> **PROBLEM STATEMENT**:
Work through the records that follow and return each line containing the word "COPY".
───
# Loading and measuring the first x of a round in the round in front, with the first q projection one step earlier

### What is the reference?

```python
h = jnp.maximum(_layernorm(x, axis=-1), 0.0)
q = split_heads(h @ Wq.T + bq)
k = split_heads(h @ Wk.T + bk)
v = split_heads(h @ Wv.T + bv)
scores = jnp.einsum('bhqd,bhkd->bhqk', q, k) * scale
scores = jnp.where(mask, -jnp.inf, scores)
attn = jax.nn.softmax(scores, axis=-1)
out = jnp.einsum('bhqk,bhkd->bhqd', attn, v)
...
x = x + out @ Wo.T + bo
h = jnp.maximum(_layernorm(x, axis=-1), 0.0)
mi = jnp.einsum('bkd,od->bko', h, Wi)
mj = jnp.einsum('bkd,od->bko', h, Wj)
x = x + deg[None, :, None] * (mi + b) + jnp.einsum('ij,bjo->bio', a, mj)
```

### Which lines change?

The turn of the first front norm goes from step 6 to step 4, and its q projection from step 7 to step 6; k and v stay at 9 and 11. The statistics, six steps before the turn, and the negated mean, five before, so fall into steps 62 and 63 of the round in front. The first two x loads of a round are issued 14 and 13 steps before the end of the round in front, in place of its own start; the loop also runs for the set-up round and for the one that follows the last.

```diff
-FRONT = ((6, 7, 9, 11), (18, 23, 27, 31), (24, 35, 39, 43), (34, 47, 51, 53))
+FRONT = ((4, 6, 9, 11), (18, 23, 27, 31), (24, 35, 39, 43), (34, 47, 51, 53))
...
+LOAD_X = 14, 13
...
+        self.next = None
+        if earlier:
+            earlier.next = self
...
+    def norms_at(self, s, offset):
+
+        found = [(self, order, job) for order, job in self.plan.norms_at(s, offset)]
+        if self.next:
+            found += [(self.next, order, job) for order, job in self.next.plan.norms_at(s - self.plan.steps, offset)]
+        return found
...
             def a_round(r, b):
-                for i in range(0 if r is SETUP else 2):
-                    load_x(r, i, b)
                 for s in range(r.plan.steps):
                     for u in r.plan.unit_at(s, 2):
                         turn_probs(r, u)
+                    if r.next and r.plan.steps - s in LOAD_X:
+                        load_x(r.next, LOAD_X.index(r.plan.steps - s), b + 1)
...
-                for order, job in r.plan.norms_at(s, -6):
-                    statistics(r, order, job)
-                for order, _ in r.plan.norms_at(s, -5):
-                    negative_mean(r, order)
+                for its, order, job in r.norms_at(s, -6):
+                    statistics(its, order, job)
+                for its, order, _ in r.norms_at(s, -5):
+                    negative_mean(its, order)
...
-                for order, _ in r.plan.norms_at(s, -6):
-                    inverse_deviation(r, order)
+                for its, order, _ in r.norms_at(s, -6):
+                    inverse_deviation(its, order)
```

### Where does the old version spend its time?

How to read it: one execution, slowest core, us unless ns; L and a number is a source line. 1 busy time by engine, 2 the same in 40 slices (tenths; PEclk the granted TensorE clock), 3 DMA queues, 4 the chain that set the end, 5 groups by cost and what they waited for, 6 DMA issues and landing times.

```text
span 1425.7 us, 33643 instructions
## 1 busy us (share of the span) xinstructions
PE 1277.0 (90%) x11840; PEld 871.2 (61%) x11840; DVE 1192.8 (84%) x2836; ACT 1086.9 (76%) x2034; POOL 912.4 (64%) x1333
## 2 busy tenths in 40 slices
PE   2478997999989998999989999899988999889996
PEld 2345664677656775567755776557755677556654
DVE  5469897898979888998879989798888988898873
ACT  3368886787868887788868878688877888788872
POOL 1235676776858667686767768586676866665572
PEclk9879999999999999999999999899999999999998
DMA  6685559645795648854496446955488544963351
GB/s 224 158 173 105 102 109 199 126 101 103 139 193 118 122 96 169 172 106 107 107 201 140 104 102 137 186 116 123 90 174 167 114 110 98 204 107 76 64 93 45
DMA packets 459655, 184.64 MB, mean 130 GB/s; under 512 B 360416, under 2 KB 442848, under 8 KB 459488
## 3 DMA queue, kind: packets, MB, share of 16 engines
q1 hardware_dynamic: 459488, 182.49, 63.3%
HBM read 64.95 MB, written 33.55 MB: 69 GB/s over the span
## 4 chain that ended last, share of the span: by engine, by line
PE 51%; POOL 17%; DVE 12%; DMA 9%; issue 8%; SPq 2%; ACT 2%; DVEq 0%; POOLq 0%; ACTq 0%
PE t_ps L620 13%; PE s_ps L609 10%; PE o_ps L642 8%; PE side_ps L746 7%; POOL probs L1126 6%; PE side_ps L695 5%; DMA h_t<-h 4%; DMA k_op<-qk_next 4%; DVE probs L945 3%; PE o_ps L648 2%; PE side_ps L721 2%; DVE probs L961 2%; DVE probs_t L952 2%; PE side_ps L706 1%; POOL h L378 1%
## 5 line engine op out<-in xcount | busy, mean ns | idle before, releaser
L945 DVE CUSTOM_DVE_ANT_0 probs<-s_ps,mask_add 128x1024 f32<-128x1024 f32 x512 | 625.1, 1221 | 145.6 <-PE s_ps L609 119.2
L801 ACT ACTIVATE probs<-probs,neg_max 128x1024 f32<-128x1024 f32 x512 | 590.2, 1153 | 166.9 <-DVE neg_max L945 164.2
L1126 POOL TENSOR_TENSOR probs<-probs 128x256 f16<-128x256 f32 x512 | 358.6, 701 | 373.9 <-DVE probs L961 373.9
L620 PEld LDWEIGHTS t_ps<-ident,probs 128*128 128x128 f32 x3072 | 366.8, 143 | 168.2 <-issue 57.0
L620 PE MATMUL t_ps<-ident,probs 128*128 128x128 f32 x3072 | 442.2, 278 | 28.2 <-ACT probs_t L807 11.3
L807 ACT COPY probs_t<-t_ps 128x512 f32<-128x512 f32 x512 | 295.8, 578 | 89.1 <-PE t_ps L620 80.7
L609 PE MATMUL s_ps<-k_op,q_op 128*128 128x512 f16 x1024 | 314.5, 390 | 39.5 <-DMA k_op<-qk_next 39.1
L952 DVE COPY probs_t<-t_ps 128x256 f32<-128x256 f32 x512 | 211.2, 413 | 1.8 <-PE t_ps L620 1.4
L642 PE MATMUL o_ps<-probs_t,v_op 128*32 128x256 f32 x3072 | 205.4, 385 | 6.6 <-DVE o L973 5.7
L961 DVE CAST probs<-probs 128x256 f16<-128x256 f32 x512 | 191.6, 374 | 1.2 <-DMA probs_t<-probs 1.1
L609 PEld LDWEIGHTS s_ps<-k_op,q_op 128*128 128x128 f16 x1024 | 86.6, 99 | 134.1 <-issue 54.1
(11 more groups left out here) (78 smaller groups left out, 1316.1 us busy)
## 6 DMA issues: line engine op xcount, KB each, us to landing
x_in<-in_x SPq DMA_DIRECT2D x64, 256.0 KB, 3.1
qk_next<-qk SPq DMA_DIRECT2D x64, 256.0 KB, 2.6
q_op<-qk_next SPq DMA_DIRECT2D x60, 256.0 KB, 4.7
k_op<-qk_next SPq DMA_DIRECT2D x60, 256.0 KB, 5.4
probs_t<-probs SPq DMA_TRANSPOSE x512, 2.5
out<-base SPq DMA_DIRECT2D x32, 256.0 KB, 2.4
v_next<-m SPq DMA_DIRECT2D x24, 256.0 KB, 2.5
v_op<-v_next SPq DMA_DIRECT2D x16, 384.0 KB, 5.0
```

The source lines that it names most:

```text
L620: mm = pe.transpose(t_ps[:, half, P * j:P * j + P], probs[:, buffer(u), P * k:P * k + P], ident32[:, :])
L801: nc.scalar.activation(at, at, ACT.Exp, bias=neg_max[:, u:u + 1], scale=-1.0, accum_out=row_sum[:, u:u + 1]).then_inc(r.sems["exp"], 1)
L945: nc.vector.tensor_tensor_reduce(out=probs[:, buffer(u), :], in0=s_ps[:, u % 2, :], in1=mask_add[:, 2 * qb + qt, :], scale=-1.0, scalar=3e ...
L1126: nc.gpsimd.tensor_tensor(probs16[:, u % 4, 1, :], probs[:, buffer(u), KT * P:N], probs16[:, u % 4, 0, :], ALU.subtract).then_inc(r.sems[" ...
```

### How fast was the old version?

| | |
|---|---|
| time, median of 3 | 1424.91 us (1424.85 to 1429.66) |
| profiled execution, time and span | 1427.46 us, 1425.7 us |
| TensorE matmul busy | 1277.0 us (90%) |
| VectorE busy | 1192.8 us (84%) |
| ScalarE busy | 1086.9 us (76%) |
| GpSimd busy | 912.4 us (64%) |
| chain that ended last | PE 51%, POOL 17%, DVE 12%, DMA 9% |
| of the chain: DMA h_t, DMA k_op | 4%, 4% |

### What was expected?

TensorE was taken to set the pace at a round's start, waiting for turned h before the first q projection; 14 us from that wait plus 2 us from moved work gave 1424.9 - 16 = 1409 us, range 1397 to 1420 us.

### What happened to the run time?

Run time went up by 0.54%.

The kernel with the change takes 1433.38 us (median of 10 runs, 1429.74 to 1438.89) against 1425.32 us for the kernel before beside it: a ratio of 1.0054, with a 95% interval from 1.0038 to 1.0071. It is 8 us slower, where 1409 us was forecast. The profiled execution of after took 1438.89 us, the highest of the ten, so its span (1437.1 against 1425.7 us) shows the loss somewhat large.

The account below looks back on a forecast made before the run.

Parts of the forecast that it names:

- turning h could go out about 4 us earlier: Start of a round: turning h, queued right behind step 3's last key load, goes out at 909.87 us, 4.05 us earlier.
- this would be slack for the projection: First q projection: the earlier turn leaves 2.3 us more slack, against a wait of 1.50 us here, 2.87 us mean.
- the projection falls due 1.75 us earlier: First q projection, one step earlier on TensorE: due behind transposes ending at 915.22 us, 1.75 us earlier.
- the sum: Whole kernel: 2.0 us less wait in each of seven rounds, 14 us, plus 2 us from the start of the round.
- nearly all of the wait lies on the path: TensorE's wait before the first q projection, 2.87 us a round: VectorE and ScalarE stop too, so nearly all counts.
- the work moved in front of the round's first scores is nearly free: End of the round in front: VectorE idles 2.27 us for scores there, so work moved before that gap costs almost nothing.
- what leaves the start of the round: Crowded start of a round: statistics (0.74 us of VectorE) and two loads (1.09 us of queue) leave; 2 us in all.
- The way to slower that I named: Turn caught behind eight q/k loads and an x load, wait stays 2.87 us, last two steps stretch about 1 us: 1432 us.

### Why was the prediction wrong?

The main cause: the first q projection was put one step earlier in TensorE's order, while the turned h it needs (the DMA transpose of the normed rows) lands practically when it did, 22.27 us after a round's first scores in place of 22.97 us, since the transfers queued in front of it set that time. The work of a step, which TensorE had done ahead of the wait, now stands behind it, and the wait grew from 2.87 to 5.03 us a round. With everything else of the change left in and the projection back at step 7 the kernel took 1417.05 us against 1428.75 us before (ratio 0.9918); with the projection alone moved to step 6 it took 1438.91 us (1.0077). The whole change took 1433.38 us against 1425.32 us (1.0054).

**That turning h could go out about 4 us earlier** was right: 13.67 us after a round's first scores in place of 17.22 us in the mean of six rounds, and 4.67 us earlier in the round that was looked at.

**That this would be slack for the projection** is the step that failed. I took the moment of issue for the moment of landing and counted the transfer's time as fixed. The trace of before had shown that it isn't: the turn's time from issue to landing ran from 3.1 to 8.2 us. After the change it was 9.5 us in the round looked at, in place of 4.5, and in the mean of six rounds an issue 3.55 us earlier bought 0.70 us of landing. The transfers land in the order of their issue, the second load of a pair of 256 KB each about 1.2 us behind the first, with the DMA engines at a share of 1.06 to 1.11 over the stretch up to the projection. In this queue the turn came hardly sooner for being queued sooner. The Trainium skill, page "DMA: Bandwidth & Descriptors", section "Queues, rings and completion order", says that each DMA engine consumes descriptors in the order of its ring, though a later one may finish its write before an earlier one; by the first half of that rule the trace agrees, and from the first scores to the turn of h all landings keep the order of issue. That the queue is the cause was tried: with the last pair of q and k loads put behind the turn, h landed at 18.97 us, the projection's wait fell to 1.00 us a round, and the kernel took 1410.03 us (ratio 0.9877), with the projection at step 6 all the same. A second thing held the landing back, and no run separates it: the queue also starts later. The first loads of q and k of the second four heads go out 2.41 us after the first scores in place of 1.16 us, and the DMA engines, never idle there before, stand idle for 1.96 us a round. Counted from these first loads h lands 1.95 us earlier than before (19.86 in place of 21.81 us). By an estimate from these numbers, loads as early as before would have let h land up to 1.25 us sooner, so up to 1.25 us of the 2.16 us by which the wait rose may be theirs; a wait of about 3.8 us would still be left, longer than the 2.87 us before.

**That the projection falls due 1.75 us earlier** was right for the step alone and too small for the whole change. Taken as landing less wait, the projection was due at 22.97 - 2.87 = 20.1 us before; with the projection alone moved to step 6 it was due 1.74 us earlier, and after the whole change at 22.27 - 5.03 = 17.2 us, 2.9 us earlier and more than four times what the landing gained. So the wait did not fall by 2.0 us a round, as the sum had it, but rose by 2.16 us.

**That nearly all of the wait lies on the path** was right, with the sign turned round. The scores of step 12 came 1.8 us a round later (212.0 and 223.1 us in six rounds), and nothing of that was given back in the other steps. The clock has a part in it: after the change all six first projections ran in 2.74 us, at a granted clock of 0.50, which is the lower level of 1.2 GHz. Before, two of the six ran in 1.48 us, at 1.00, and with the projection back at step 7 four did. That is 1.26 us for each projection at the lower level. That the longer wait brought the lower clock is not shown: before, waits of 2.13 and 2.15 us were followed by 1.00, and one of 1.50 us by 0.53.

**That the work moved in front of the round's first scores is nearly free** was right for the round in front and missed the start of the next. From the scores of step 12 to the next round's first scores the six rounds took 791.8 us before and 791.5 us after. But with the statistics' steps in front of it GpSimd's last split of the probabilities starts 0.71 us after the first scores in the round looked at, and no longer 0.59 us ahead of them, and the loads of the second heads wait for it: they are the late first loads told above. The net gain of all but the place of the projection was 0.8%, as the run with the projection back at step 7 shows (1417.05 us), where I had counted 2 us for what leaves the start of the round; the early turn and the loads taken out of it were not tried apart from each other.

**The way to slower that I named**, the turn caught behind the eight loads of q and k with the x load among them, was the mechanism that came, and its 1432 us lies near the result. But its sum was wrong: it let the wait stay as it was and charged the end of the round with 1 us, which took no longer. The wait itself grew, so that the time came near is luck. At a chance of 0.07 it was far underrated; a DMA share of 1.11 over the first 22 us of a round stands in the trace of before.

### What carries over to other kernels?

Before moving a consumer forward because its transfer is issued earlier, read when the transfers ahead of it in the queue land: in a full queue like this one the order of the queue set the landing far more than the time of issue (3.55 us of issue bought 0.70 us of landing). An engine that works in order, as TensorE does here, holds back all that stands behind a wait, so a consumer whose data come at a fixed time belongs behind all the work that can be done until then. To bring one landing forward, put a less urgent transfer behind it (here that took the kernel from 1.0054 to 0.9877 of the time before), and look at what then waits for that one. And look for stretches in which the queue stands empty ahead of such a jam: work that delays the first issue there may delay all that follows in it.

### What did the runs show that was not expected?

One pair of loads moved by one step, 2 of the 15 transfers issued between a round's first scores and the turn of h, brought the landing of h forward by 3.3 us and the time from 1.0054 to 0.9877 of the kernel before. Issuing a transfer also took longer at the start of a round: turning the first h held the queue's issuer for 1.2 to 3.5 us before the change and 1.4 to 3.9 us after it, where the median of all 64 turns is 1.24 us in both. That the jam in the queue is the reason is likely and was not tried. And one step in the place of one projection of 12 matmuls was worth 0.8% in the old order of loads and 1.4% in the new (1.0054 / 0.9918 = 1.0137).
───
> **ANSWER SPACE**:
L807 ACT COPY probs_t<-t_ps 128x512 f32<-128x512 f32 x512 | 295.8, 578 | 89.1 <-PE t_ps L620 80.7
L952 DVE COPY probs_t<-t_ps 128x256 f32<-128x256 f32 x512 | 211.2, 413 | 1.8 <-PE t_ps L620 1.4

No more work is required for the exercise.